*** TASK INPUTS Section Begins ***
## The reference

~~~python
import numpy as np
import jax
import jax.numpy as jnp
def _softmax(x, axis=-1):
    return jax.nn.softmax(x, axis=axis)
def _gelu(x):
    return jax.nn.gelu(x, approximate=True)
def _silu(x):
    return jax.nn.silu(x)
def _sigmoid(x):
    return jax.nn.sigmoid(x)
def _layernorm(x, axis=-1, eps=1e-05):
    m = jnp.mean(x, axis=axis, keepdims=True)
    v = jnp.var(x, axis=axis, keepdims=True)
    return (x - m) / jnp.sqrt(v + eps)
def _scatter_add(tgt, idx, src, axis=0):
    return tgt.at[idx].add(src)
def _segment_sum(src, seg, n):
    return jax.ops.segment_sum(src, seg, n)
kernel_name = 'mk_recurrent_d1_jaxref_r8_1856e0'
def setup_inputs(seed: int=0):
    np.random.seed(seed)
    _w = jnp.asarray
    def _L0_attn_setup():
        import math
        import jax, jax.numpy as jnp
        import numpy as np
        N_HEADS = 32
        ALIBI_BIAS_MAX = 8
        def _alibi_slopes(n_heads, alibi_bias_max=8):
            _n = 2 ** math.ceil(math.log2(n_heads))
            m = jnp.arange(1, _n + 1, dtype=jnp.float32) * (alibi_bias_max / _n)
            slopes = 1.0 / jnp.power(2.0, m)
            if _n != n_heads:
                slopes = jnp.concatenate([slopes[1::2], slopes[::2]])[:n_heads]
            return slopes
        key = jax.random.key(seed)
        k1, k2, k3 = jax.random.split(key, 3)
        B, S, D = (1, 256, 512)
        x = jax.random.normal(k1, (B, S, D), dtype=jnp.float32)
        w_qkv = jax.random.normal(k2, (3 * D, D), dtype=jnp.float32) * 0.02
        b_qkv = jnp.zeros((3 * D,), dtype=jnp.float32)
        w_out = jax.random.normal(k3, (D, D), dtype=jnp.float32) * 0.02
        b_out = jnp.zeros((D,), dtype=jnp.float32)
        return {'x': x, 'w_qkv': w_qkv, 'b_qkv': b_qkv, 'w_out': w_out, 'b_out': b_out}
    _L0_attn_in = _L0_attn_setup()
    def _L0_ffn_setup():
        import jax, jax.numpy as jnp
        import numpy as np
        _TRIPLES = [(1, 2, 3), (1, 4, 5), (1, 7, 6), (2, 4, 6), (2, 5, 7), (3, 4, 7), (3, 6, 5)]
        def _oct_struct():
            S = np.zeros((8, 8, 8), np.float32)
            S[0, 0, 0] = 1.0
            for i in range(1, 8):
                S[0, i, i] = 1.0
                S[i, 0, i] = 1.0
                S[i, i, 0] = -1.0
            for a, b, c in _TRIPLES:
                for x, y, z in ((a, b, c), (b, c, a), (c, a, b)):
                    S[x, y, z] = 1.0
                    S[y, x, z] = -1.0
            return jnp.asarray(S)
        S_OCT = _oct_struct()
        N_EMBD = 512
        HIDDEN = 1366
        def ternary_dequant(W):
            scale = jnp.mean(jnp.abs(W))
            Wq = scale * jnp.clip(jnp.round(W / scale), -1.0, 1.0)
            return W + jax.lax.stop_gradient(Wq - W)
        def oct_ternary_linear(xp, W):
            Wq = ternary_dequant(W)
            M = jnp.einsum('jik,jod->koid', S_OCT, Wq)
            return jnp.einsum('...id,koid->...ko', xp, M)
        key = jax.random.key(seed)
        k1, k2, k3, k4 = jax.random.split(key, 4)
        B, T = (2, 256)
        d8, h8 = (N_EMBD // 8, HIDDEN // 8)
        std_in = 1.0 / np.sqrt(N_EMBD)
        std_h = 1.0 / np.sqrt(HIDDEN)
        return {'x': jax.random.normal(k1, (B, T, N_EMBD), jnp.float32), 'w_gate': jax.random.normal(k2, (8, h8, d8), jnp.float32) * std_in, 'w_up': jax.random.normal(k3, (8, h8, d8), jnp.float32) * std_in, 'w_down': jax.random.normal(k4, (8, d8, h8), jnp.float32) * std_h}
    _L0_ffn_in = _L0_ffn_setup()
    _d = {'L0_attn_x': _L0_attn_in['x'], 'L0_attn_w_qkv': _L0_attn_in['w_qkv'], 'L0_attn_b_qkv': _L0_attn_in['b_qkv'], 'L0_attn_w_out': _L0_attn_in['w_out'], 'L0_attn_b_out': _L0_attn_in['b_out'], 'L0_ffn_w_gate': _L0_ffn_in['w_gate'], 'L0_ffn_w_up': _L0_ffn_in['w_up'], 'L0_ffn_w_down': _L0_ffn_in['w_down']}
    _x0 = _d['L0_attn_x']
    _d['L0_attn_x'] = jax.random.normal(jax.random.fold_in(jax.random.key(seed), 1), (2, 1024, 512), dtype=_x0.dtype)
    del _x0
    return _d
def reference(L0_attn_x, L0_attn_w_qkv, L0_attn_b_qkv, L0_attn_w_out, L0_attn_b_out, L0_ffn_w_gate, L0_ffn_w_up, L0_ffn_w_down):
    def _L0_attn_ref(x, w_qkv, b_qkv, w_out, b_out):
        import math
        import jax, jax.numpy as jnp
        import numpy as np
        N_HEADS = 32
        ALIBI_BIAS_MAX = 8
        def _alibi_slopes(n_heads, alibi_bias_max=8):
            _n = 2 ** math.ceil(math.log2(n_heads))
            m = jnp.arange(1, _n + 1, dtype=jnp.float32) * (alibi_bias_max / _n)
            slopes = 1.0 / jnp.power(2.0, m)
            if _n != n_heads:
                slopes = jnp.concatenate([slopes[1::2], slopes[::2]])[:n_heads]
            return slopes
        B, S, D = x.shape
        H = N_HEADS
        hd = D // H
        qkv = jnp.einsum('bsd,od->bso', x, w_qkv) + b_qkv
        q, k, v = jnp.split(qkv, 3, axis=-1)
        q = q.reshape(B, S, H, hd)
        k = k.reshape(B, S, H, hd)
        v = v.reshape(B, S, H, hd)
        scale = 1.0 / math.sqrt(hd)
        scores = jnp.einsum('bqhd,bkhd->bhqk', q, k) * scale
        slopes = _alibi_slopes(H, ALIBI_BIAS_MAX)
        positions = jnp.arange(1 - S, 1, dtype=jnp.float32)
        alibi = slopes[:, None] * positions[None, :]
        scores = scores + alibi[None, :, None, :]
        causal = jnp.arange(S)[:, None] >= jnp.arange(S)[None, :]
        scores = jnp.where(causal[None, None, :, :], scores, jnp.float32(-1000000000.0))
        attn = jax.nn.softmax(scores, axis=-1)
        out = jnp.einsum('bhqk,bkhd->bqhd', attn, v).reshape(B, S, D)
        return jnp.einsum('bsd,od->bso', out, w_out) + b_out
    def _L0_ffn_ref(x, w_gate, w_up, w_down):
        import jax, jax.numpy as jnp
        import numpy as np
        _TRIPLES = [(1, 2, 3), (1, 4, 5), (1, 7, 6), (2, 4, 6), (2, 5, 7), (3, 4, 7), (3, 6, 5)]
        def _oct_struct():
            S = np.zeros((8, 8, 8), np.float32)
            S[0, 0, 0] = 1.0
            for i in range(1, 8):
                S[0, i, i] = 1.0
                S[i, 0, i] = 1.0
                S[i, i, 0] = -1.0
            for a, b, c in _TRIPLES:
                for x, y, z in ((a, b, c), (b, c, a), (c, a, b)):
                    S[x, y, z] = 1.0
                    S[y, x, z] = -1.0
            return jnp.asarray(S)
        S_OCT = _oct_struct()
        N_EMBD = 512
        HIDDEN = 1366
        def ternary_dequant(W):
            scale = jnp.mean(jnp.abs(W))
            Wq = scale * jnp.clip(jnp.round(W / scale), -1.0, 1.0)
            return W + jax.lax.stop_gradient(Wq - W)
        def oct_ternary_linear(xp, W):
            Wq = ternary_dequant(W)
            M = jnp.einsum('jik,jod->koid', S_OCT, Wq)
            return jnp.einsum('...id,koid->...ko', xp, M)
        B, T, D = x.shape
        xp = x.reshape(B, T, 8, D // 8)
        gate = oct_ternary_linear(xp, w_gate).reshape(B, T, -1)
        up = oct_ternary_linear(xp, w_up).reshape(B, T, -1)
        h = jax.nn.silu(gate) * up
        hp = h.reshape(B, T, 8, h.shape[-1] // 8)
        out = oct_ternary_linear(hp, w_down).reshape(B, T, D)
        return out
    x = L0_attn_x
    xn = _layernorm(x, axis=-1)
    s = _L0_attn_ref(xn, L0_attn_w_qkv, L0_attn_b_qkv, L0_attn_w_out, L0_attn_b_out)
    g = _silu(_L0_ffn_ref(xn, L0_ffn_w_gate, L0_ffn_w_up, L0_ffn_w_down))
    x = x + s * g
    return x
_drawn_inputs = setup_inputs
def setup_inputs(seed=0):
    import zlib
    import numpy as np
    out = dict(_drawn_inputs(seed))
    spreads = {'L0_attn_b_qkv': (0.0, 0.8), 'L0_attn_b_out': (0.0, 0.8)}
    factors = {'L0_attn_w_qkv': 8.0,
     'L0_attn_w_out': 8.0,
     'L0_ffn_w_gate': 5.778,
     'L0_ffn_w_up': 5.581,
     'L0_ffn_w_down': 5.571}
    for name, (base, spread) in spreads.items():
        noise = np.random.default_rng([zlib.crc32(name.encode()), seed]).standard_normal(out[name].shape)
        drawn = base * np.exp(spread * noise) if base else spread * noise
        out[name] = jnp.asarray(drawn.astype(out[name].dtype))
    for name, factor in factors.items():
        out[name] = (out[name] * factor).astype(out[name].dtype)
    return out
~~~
*** TASK INPUTS Section Ends ***
WHAT IS EXPECTED: With the line containing "x = jax.random.normal(k1, (B, S, D), dtype=jnp.float32)" as the last one, please set down exactly the lines of the records above from their very first line, and nothing more.

PROBLEM SOLUTION:
## The reference

~~~python
import numpy as np
import jax
import jax.numpy as jnp
def _softmax(x, axis=-1):
    return jax.nn.softmax(x, axis=axis)
def _gelu(x):
    return jax.nn.gelu(x, approximate=True)
def _silu(x):
    return jax.nn.silu(x)
def _sigmoid(x):
    return jax.nn.sigmoid(x)
def _layernorm(x, axis=-1, eps=1e-05):
    m = jnp.mean(x, axis=axis, keepdims=True)
    v = jnp.var(x, axis=axis, keepdims=True)
    return (x - m) / jnp.sqrt(v + eps)
def _scatter_add(tgt, idx, src, axis=0):
    return tgt.at[idx].add(src)
def _segment_sum(src, seg, n):
    return jax.ops.segment_sum(src, seg, n)
kernel_name = 'mk_recurrent_d1_jaxref_r8_1856e0'
def setup_inputs(seed: int=0):
    np.random.seed(seed)
    _w = jnp.asarray
    def _L0_attn_setup():
        import math
        import jax, jax.numpy as jnp
        import numpy as np
        N_HEADS = 32
        ALIBI_BIAS_MAX = 8
        def _alibi_slopes(n_heads, alibi_bias_max=8):
            _n = 2 ** math.ceil(math.log2(n_heads))
            m = jnp.arange(1, _n + 1, dtype=jnp.float32) * (alibi_bias_max / _n)
            slopes = 1.0 / jnp.power(2.0, m)
            if _n != n_heads:
                slopes = jnp.concatenate([slopes[1::2], slopes[::2]])[:n_heads]
            return slopes
        key = jax.random.key(seed)
        k1, k2, k3 = jax.random.split(key, 3)
        B, S, D = (1, 256, 512)
        x = jax.random.normal(k1, (B, S, D), dtype=jnp.float32)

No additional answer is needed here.